Thaer Thaher1,*, Majdi Mafarja2, Muhammed Saffarini3, Abdul Hakim H. M. Mohamed4, Ayman A. El-Saleh5

1 Department of Computer Systems Engineering, Arab American University, Jenin, P.O. Box 240, Palestine
2 Department of Computer Science, Birzeit University, Birzeit, P.O. Box 14, Palestine
3 Department of Computer Systems Engineering, Faculty of Engineering and Technology, Palestine Technical University–Kadoorie, Tulkarm, P.O. Box 7, Palestine
4 Information Systems and Business Analytics Department, A’Sharqiyah University (ASU), Ibra, 400, Oman
5 Department of Electrical Engineering and Computer Science, College of Engineering, A’Sharqiyah University (ASU), Ibra, 400, Oman

* Corresponding Author: Thaer Thaher. Email: email

Computer Modeling in Engineering & Sciences 2025, 143(3), 2615-2673. https://doi.org/10.32604/cmes.2025.064857

Abstract

Detecting faces under occlusion remains a significant challenge in computer vision due to variations caused by masks, sunglasses, and other obstructions. Addressing this issue is crucial for applications such as surveillance, biometric authentication, and human-computer interaction. This paper provides a comprehensive review of face detection techniques developed to handle occluded faces. Studies are categorized into four main approaches: feature-based, machine learning-based, deep learning-based, and hybrid methods. We analyzed state-of-the-art studies within each category, examining their methodologies, strengths, and limitations based on widely used benchmark datasets, highlighting their adaptability to partial and severe occlusions. The review also identifies key challenges, including dataset diversity, model generalization, and computational efficiency. Our findings reveal that deep learning methods dominate recent studies, benefiting from their ability to extract hierarchical features and handle complex occlusion patterns. More recently, researchers have increasingly explored Transformer-based architectures, such as Vision Transformer (ViT) and Swin Transformer, to further improve detection robustness under challenging occlusion scenarios. In addition, hybrid approaches, which aim to combine traditional and modern techniques, are emerging as a promising direction for improving robustness. This review provides valuable insights for researchers aiming to develop more robust face detection systems and for practitioners seeking to deploy reliable solutions in real-world, occlusion-prone environments.
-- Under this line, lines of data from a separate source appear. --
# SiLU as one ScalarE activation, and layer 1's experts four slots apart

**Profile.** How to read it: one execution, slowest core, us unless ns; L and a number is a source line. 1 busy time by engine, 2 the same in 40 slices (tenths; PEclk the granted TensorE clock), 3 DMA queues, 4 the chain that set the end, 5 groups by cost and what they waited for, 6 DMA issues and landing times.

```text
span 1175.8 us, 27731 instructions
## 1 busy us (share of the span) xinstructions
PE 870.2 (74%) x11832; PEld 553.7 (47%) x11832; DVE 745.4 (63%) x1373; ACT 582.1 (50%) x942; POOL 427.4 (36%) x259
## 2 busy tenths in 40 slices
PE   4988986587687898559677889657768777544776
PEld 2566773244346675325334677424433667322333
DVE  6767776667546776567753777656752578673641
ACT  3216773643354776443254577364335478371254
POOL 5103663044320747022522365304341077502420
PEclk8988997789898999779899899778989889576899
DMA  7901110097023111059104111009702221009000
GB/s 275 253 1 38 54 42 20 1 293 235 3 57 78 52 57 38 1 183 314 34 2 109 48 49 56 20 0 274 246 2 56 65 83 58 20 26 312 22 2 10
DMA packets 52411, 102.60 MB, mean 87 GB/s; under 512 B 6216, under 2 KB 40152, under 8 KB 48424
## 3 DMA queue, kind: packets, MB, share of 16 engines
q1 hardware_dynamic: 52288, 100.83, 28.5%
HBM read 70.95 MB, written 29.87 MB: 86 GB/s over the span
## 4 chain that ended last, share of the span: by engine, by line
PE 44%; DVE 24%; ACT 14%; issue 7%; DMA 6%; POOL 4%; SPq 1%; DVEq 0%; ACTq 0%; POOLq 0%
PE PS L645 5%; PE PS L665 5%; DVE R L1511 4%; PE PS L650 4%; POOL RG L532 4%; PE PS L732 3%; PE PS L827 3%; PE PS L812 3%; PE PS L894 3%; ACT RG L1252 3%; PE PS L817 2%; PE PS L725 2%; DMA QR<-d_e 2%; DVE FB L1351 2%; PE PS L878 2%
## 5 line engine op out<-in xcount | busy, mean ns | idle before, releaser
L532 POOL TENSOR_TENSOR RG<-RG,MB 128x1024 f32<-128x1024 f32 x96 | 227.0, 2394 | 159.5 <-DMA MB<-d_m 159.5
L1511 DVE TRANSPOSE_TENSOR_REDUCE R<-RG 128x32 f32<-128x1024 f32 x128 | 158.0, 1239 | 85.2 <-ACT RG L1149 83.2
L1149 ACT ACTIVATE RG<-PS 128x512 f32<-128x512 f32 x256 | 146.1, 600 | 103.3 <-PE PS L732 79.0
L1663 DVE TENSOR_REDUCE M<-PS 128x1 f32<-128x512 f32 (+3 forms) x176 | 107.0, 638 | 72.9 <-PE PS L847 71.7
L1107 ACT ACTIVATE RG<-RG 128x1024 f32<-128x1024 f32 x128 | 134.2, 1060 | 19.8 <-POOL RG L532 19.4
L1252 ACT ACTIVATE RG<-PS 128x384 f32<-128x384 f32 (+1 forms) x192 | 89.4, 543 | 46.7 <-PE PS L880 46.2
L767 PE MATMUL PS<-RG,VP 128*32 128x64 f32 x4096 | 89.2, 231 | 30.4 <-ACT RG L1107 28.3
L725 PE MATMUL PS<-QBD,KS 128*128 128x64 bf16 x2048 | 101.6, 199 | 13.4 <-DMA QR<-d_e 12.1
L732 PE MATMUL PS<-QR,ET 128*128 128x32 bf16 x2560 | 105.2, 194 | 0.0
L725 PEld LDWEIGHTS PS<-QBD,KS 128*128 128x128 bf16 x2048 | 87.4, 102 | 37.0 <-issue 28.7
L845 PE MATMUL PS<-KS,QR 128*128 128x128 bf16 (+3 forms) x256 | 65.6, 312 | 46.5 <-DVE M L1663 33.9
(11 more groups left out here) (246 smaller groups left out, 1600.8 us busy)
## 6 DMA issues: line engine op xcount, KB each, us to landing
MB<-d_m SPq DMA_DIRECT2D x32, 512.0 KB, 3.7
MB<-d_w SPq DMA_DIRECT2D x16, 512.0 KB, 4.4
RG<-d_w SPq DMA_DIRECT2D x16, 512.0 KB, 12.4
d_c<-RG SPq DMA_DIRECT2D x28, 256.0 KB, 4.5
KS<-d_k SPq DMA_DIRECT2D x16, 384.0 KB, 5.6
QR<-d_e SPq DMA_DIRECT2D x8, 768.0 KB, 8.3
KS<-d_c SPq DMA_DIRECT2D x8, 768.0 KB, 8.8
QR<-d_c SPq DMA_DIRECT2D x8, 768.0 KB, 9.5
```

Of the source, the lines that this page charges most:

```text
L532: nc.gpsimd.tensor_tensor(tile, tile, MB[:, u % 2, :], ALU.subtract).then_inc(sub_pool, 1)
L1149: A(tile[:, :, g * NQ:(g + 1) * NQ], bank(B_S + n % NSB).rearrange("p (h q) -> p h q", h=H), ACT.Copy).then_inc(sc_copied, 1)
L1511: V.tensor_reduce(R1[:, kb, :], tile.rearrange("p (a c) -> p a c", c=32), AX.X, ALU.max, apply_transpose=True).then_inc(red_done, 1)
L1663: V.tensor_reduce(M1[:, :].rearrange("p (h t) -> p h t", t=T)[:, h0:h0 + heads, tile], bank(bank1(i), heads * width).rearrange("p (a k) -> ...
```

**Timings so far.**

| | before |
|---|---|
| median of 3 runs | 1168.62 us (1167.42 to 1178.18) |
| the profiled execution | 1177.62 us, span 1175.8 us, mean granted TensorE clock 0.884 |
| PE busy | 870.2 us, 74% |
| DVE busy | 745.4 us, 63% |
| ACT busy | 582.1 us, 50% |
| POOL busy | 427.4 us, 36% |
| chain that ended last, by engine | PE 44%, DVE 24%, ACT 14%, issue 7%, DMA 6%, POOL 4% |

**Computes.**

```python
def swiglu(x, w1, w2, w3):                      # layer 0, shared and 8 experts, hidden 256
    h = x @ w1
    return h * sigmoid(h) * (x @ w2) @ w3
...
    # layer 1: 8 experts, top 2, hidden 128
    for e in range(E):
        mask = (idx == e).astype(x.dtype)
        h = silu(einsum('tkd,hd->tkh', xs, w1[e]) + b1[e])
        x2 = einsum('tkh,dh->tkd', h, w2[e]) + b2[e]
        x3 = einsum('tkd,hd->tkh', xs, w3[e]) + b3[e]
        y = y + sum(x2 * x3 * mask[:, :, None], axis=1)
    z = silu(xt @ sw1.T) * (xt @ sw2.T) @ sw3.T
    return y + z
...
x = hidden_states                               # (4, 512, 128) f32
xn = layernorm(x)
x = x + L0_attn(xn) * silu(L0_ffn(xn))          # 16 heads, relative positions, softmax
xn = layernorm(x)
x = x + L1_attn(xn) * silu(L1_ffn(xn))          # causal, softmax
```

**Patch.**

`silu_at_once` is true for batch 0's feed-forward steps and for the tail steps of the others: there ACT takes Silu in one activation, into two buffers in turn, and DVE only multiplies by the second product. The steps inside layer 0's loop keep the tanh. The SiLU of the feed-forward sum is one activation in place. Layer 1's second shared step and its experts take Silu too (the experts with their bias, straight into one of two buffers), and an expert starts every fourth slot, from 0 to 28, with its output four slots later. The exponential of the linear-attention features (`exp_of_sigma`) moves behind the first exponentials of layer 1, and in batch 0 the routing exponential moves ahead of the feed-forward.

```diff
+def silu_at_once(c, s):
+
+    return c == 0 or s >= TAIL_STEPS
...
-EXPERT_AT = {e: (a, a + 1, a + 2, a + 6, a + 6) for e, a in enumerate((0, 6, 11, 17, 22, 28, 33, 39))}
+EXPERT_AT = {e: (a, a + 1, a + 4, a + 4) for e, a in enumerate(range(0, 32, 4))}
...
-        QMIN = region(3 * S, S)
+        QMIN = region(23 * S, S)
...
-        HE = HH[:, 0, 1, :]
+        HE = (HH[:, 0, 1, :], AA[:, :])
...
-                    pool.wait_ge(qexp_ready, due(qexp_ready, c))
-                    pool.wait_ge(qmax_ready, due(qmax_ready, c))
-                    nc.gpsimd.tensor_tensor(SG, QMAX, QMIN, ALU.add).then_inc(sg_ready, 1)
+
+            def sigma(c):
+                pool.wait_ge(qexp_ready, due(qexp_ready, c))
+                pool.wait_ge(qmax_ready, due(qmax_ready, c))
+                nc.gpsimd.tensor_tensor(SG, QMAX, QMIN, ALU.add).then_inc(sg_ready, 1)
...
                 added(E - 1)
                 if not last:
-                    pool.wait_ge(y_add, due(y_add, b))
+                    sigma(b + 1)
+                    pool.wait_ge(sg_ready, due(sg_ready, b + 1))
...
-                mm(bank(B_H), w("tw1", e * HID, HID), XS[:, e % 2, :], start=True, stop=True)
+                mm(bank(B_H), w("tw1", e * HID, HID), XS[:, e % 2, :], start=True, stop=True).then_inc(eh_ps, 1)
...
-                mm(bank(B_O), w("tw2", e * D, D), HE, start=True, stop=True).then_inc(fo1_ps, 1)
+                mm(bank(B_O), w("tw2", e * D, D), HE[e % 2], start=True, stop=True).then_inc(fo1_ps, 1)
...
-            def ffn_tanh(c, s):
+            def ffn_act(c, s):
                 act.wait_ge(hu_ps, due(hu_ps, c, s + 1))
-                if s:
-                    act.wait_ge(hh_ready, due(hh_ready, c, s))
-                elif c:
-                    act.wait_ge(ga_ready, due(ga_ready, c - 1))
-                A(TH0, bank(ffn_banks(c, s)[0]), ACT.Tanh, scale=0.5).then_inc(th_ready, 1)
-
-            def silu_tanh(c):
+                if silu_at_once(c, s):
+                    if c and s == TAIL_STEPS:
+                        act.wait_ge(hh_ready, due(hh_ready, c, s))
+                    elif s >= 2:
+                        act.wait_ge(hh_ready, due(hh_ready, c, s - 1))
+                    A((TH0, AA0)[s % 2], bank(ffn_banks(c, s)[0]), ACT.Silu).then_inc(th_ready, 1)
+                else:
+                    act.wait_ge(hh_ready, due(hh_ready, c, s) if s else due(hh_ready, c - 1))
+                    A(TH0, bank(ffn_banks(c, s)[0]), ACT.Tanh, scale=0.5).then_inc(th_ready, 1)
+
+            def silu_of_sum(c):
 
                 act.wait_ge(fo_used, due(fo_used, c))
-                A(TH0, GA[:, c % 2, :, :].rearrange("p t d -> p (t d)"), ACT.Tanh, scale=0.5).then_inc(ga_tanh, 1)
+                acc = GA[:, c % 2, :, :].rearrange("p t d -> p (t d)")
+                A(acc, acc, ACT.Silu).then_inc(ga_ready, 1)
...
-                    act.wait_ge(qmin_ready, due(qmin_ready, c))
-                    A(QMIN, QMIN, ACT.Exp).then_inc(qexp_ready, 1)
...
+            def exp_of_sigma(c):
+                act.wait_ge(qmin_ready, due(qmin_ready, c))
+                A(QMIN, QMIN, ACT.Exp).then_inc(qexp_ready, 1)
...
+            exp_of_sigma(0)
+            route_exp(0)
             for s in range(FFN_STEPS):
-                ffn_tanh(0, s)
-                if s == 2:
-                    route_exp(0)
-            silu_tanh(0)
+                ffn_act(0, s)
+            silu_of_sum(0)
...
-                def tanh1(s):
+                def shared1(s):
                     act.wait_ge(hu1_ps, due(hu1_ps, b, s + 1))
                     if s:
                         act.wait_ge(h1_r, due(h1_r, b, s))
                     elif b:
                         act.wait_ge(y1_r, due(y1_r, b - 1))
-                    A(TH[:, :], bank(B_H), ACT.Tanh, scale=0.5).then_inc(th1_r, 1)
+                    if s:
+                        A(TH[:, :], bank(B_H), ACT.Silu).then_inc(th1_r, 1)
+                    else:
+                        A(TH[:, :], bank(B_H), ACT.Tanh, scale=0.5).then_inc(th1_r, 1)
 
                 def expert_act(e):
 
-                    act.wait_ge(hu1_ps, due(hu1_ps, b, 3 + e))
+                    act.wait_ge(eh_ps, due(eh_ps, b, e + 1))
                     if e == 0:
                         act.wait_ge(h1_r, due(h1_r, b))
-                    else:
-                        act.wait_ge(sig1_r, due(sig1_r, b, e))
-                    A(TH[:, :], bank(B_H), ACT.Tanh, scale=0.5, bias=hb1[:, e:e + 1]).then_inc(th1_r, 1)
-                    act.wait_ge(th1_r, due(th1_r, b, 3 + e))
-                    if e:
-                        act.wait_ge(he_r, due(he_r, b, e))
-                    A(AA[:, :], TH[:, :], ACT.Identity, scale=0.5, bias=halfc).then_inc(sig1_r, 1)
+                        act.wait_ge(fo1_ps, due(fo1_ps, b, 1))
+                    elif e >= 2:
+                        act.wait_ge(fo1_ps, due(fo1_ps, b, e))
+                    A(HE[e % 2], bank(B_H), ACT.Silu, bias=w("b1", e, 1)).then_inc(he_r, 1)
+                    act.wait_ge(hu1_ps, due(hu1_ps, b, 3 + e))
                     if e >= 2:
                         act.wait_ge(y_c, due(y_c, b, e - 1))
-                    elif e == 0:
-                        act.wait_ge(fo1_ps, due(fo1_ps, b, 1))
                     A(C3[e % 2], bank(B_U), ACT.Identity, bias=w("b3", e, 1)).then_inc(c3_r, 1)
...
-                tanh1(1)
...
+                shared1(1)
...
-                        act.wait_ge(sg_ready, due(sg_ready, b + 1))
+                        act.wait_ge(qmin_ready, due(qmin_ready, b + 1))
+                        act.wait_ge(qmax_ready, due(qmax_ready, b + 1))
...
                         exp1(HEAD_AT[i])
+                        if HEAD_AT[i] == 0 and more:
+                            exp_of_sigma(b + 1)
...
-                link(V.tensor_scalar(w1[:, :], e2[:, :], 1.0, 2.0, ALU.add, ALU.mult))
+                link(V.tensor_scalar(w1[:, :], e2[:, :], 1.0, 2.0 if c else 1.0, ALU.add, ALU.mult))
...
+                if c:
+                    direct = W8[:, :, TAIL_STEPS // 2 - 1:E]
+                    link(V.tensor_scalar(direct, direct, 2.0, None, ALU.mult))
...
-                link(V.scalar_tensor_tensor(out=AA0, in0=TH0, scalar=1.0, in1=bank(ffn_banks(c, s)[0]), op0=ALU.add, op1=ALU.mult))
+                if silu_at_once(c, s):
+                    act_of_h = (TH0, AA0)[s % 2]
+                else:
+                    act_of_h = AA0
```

Further improvements and the proposal of broader datasets are required to develop more scalable, robust, and efficient models that can handle complex occlusions in real-world scenarios.

Keywords

Occluded face detection; feature-based; deep learning; machine learning; hybrid approaches; datasets

Cite This Article

APA Style
Thaher, T., Mafarja, M., Saffarini, M., Mohamed, A.H.H.M., El-Saleh, A.A. (2025). A Comprehensive Review of Face Detection Techniques for Occluded Faces: Methods, Datasets, and Open Challenges. Computer Modeling in Engineering & Sciences, 143(3), 2615–2673. https://doi.org/10.32604/cmes.2025.064857
Vancouver Style
Thaher T, Mafarja M, Saffarini M, Mohamed AHHM, El-Saleh AA. A Comprehensive Review of Face Detection Techniques for Occluded Faces: Methods, Datasets, and Open Challenges. Comput Model Eng Sci. 2025;143(3):2615–2673. https://doi.org/10.32604/cmes.2025.064857
IEEE Style
T. Thaher, M. Mafarja, M. Saffarini, A. H. H. M. Mohamed, and A. A. El-Saleh, “A Comprehensive Review of Face Detection Techniques for Occluded Faces: Methods, Datasets, and Open Challenges,” Comput. Model. Eng. Sci., vol. 143, no. 3, pp. 2615–2673, 2025. https://doi.org/10.32604/cmes.2025.064857



cc Copyright © 2025 The Author(s). Published by Tech Science Press.
This work is licensed under a Creative Commons Attribution 4.0 International License , which permits unrestricted use, distribution, and reproduction in any medium, provided the original work is properly cited.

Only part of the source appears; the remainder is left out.